Google Cloud Storage
Easily write Monad pipeline outputs to Google Cloud Storage for archiving or downstream processing.
Details
The Google Cloud Storage Output allows you to write data from Monad pipelines directly to a Google Cloud Storage (GCS) bucket. This is useful for archiving, sharing, or further processing your pipeline outputs in the cloud.
Requirements
- A Google Cloud Platform (GCP) account
- Access to a GCS bucket (create one if needed)
- Service account credentials with
Storage Object Creatorpermissions
Setup Instructions
Option 1: Using Google Cloud Console
-
Create a GCS Bucket
Go to the Cloud Storage Console and click "Create bucket". Follow the prompts to set up your bucket. -
Create a Service Account
Navigate to IAM & Admin > Service Accounts. Click "Create Service Account", assign a name, and grant the "Storage Object Creator" role. -
Download Service Account Key
After creating the service account, go to "Keys" and add a new key (JSON). Download and securely store this file.

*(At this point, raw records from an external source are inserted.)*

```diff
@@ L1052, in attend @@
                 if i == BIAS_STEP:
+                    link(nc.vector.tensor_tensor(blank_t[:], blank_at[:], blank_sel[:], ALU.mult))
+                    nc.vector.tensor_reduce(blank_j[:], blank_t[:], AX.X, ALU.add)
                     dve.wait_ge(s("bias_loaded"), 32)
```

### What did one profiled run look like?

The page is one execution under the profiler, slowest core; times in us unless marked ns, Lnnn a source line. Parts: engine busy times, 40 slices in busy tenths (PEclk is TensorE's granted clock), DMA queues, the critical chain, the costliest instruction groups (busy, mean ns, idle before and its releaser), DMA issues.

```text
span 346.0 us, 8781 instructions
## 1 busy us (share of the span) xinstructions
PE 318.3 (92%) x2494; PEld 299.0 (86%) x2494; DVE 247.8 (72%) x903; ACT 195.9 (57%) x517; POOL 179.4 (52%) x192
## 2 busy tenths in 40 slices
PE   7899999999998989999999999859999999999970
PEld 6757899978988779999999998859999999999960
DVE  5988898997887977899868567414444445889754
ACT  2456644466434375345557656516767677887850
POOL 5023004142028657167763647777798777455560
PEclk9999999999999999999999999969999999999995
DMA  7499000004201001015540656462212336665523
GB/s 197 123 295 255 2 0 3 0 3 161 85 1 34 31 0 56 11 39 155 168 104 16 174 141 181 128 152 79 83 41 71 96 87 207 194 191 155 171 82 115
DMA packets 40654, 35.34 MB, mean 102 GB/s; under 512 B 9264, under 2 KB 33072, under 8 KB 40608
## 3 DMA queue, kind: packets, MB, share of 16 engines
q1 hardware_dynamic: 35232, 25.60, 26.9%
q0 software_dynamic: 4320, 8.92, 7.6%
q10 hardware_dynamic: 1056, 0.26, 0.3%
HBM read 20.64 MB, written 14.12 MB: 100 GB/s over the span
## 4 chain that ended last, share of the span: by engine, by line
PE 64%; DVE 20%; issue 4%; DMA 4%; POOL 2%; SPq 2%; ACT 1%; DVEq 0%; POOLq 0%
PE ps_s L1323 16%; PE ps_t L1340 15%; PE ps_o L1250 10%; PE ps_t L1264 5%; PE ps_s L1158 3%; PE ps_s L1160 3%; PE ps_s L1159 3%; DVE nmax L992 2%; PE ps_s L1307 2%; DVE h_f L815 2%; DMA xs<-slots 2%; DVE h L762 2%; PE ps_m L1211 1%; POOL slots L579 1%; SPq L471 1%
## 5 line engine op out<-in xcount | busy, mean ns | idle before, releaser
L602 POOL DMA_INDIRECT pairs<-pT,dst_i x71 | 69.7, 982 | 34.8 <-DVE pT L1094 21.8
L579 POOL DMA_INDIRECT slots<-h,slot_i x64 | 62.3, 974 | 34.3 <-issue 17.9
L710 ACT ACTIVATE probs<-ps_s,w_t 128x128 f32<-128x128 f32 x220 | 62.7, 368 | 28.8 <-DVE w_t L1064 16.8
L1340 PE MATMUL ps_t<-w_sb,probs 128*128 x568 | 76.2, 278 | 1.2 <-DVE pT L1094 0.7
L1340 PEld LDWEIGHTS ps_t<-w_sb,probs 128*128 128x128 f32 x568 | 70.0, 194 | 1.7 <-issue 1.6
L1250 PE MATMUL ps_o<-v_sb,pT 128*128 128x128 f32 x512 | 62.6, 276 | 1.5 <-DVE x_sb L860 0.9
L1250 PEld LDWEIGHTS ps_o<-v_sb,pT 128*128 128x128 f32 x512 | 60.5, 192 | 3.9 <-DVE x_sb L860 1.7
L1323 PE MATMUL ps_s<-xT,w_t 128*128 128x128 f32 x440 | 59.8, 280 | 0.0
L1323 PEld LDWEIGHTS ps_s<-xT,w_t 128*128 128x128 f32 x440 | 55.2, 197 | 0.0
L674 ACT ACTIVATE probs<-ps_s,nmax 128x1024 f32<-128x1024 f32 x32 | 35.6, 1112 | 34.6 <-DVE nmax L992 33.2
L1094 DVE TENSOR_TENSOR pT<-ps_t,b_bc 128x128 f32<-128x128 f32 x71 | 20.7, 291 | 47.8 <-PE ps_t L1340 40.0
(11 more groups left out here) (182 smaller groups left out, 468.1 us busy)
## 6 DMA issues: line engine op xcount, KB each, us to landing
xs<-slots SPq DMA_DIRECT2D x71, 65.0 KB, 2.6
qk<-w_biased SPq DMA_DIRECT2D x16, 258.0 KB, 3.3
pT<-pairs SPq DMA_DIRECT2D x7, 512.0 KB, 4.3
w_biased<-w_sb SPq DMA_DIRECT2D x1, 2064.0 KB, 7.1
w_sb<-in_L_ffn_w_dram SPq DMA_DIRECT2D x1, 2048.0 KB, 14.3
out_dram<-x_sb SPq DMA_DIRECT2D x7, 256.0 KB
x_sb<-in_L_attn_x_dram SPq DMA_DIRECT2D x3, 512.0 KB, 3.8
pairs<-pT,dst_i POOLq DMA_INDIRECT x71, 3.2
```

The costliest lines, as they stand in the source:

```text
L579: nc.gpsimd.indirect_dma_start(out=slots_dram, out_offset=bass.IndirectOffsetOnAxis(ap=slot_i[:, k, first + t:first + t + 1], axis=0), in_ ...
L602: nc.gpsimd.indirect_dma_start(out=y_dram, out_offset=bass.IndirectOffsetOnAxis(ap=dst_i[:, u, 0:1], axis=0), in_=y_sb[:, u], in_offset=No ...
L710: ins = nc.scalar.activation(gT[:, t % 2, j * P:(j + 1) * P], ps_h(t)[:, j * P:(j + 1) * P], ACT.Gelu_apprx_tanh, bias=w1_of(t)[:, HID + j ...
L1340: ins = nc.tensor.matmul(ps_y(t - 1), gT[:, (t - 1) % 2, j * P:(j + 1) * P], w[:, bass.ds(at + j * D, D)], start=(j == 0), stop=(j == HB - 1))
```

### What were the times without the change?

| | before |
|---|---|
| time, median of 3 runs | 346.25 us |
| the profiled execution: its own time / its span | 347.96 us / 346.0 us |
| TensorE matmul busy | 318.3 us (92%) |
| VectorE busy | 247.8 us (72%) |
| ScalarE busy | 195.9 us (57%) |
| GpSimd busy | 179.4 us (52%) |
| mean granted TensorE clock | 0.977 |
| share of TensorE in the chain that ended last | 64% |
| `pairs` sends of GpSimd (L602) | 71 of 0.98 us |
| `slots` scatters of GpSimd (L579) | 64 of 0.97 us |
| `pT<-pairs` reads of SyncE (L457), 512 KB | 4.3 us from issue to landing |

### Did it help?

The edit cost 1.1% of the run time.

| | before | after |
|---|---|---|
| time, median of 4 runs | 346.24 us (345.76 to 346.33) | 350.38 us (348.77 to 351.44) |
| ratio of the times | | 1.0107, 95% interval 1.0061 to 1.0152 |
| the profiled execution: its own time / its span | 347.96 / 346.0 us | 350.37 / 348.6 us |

Option 2: Using Command Line
-
Create a GCS Bucket
gsutil mb gs://YOUR_BUCKET_NAME/ -
Create a Service Account
gcloud iam service-accounts create monad-gcs-writer \
--display-name="Monad GCS Writer" -
Grant Permissions
gcloud projects add-iam-policy-binding YOUR_PROJECT_ID \
--member="serviceAccount:monad-gcs-writer@YOUR_PROJECT_ID.iam.gserviceaccount.com" \
--role="roles/storage.objectCreator" -
Create and Download Key
gcloud iam service-accounts keys create monad-gcs-key.json \
--iam-account=monad-gcs-writer@YOUR_PROJECT_ID.iam.gserviceaccount.com
This creates a monad-gcs-key.json file in your current directory. Use the contents of this file as the value for the credentials_json secret in your input configuration.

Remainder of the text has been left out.